カなお被告は,特許法旧17条の2第4項2号「特許請求の範囲の減縮」にいう「減縮」とは,発明を特定するために必要な事項を「限定する」ことであり,これに該当するといえるためには,補正後の一つ以上の発明を特定するための事項が補正前の発明を特定するための事項に対して,概念的に下位になっていることを要するものであると主張するところ,同主張は,補正が「特許請求の範囲の減縮」(特許法旧17条の2第4項2号)に該当するためには,これに該当する個々の補正事項のすべてにおいて下位概念に変更されることを要するとの趣旨を含むものと解される。
 しかし,特許請求の範囲の減縮は当該請求項の解釈において減縮の有無を判断すべきものであって,当該請求項の範囲内における各補正事項のみを個別にみて決すべきものではないのであるから,被告の上記主張が減縮の場合を後者の場合に限定する趣旨であれば,その主張は前提において誤りであるといわざるを得ない。
 また,特許請求の範囲の一部を減縮する場合に,当該部分とそれ以外の部分との整合性を担保するため,当該減縮部分以外の事項について字句の変更を行う必要性が生じる場合のあることは明らかであって,このような趣旨に基づく変更は,これにより特許請求の範囲を拡大ないし不明瞭にする等,補正の他の要件に抵触するものでない限り排除されるべきものではなく,この場合に当該補正部分の文言自体には減縮が存しなかったとしても,これが特許法旧17条の2第4項2号と矛盾するものではない。
 そこでこれを本件についてみると,本件補正は,「ルアロックコネクタの雄型ルア先端を受け入れるルア受け具であって,」を「雄型ルアカニューレと,該雄型ルアカニューレを取り囲むように形成された雌型ねじ端部とを有するルアロックコネクタに結合するルア受け具であって,」と補正することにより,ルア受け具の構成を限定するものであり,また,「前記隔膜の側方に少なくとも一つのキャビティが画成され,該キャビティは,前記雄型ルア先端が前記隔膜の内部に挿入された時に変位した前記変位した隔膜部分を受け入れることを特徴とするルア受け具。」を「前記隔膜の伸長部分の側方に少なくとも一つのキャビティが画成され,前記雄型ルアカニューレを前記隔膜の内部に挿入し且つ前記雌型ねじ端部が前記ハウジングに嵌合した時に,前記変位した隔膜の一部は,前記雌型ねじ端部の内部で前記少なくとも一つのキャビティ内に受け入れられることを特徴とするルア受け具。」と補正することにより,隔膜の構成を限定する部分を含むものである。

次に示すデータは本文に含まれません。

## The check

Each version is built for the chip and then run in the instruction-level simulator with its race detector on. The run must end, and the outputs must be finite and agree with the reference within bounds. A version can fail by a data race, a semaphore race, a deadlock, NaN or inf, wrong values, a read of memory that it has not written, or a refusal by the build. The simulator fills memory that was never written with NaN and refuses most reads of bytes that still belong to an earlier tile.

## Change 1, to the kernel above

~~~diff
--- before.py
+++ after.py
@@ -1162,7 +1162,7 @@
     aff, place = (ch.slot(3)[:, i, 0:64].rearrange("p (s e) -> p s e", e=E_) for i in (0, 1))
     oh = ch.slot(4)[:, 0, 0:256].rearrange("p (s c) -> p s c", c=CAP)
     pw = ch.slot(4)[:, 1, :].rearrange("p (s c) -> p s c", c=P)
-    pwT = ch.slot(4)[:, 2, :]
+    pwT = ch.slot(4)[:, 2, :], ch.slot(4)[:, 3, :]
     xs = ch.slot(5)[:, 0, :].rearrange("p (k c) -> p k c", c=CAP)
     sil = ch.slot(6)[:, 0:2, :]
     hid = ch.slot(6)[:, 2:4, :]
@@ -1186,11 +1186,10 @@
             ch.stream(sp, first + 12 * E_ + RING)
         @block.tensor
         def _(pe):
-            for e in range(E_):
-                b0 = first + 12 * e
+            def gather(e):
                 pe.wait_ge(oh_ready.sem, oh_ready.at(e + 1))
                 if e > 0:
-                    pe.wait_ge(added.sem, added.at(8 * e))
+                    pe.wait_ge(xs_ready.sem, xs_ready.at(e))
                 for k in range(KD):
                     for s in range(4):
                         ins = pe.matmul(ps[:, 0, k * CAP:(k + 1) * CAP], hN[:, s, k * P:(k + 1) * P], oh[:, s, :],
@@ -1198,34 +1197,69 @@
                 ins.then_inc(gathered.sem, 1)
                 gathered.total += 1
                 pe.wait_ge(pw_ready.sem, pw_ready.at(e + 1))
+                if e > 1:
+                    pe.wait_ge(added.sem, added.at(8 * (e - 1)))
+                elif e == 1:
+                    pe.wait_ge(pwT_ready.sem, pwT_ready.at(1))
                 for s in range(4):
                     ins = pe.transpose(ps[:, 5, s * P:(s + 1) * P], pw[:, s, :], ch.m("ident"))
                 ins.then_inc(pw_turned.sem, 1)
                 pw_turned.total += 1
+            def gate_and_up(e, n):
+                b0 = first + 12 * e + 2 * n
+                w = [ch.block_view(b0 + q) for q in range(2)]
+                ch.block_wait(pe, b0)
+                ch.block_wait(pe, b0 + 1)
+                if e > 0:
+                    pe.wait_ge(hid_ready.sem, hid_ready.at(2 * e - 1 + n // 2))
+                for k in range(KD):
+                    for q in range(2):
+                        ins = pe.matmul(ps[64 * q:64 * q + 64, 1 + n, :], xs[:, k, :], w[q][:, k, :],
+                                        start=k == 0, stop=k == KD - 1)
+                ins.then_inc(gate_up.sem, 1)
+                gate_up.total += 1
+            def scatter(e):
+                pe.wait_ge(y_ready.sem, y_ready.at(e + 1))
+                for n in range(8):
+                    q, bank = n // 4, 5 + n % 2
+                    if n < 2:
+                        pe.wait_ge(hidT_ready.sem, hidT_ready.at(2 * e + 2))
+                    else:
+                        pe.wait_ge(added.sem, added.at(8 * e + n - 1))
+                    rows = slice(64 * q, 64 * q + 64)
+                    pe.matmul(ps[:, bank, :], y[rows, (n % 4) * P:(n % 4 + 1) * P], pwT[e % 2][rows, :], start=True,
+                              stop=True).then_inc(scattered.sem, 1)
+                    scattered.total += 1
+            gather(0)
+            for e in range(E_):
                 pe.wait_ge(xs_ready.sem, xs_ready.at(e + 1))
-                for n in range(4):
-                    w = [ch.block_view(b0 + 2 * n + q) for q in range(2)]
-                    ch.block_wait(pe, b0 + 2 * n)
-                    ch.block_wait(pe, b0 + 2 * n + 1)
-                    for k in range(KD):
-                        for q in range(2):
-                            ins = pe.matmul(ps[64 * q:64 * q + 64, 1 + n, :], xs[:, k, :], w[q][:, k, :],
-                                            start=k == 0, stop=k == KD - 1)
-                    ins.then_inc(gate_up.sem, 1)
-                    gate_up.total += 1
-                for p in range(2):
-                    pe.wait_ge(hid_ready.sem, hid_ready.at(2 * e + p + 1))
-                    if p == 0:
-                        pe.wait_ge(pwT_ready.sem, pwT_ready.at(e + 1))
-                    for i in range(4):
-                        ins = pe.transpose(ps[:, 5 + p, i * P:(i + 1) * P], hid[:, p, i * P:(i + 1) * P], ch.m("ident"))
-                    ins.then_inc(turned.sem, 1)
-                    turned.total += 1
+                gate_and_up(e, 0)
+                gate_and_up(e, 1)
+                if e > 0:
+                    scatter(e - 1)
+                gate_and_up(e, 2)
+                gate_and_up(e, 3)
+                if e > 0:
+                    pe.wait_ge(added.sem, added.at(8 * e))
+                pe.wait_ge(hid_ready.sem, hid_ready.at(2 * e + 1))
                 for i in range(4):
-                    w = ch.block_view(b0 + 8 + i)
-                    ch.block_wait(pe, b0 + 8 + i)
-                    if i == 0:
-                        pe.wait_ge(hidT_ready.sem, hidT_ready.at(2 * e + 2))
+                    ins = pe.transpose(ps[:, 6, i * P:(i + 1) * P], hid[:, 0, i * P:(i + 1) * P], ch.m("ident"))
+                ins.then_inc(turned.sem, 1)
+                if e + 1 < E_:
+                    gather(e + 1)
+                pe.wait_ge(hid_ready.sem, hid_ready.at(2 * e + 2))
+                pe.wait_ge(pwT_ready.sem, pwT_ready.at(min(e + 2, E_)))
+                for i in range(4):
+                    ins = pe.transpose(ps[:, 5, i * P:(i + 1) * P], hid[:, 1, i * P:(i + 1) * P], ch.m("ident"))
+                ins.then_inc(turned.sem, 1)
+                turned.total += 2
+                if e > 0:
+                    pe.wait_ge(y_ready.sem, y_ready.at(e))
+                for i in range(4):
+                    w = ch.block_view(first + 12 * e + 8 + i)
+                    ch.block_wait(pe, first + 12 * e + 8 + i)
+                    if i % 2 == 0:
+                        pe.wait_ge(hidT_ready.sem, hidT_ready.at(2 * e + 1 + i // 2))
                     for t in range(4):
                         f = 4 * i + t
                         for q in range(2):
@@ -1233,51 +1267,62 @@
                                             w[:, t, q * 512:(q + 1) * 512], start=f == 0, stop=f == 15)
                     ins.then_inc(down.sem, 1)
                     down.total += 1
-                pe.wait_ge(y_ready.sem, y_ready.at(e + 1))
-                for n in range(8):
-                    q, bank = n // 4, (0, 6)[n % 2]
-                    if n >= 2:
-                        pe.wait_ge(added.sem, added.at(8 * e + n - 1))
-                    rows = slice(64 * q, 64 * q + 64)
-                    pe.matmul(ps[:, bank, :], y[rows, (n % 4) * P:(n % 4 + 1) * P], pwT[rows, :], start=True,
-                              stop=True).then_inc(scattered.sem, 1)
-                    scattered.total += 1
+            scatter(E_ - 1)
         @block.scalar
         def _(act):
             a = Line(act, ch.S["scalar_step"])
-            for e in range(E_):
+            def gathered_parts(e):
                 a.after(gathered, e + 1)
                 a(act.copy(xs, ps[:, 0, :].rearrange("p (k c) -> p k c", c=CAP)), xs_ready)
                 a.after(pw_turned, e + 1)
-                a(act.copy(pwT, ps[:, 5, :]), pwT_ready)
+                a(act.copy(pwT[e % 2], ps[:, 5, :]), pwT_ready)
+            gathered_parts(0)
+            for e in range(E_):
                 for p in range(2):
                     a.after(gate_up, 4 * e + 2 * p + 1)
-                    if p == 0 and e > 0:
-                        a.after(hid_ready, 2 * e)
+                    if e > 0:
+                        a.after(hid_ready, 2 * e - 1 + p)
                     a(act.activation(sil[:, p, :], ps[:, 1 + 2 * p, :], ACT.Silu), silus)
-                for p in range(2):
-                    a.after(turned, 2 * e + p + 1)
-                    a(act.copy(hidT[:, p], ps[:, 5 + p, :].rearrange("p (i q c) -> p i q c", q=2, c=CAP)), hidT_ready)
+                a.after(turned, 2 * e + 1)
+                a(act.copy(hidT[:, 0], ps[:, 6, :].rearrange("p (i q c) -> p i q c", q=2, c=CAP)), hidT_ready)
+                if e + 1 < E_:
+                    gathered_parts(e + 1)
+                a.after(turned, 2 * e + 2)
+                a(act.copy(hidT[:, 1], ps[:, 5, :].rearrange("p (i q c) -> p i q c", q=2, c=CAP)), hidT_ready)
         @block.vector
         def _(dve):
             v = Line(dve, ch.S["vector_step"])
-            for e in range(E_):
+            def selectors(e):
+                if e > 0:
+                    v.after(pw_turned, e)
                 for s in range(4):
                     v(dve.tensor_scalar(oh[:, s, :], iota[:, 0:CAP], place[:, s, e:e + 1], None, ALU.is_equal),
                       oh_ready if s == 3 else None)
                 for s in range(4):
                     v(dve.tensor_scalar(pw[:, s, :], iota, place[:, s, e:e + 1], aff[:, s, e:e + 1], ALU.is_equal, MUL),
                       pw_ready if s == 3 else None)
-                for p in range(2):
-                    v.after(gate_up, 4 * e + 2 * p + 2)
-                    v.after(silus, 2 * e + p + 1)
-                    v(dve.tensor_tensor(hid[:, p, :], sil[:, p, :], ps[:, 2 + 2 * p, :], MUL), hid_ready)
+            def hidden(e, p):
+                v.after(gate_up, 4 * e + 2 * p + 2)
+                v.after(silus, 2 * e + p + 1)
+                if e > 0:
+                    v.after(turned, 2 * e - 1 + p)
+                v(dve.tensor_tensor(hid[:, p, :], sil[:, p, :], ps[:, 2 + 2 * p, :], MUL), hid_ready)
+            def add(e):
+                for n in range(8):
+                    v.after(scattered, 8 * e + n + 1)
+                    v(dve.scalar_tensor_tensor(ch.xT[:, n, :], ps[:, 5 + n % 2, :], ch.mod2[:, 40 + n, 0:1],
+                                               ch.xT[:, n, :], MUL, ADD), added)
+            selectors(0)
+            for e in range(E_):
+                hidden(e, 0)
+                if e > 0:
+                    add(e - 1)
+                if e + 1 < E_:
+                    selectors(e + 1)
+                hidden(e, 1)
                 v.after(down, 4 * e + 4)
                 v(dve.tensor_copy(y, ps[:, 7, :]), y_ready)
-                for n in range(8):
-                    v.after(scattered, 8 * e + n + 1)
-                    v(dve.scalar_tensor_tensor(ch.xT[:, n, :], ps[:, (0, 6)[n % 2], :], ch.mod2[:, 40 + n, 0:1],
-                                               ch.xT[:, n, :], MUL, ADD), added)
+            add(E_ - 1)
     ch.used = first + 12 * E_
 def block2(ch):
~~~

 そして,これまで述べてきた「前記雄型ルア先端が前記隔膜の上面及び前記スリットの少なくとも一部を介して該隔膜の内部に挿入できる」とあるのを「前記雄型ルアカニューレの少なくとも一部が前記上側部分の上面及び前記スリットの少なくとも一部を介して前記隔膜の内部に入り込む」とした補正は,上記のようなルア受け具及び隔膜の各構成を減縮する補正を踏まえ,これにより「雄型ルア先端」と「雄型ルアカニューレ」との用語が混在するに至ることから,これを後者の用語をもって統一したものと理解することができ,また,「雄型ルア先端」を「雄型ルアカニューレの少なくとも一部」とする補正が実質的に何らの変更を加えるものでないことは,上記エ,オのとおりである。
 したがって,本件補正のうち「前記雄型ルア先端が前記隔膜の上面及び前記スリットの少なくとも一部を介して該隔膜の内部に挿入できる」とあるのを「前記雄型ルアカニューレの少なくとも一部が前記上側部分の上面及び前記スリットの少なくとも一部を介して前記隔膜の内部に入り込む」とした部分は,何ら特許法旧17条の2第4項2号に矛盾するものではないから,被告の上記主張は採用することができない。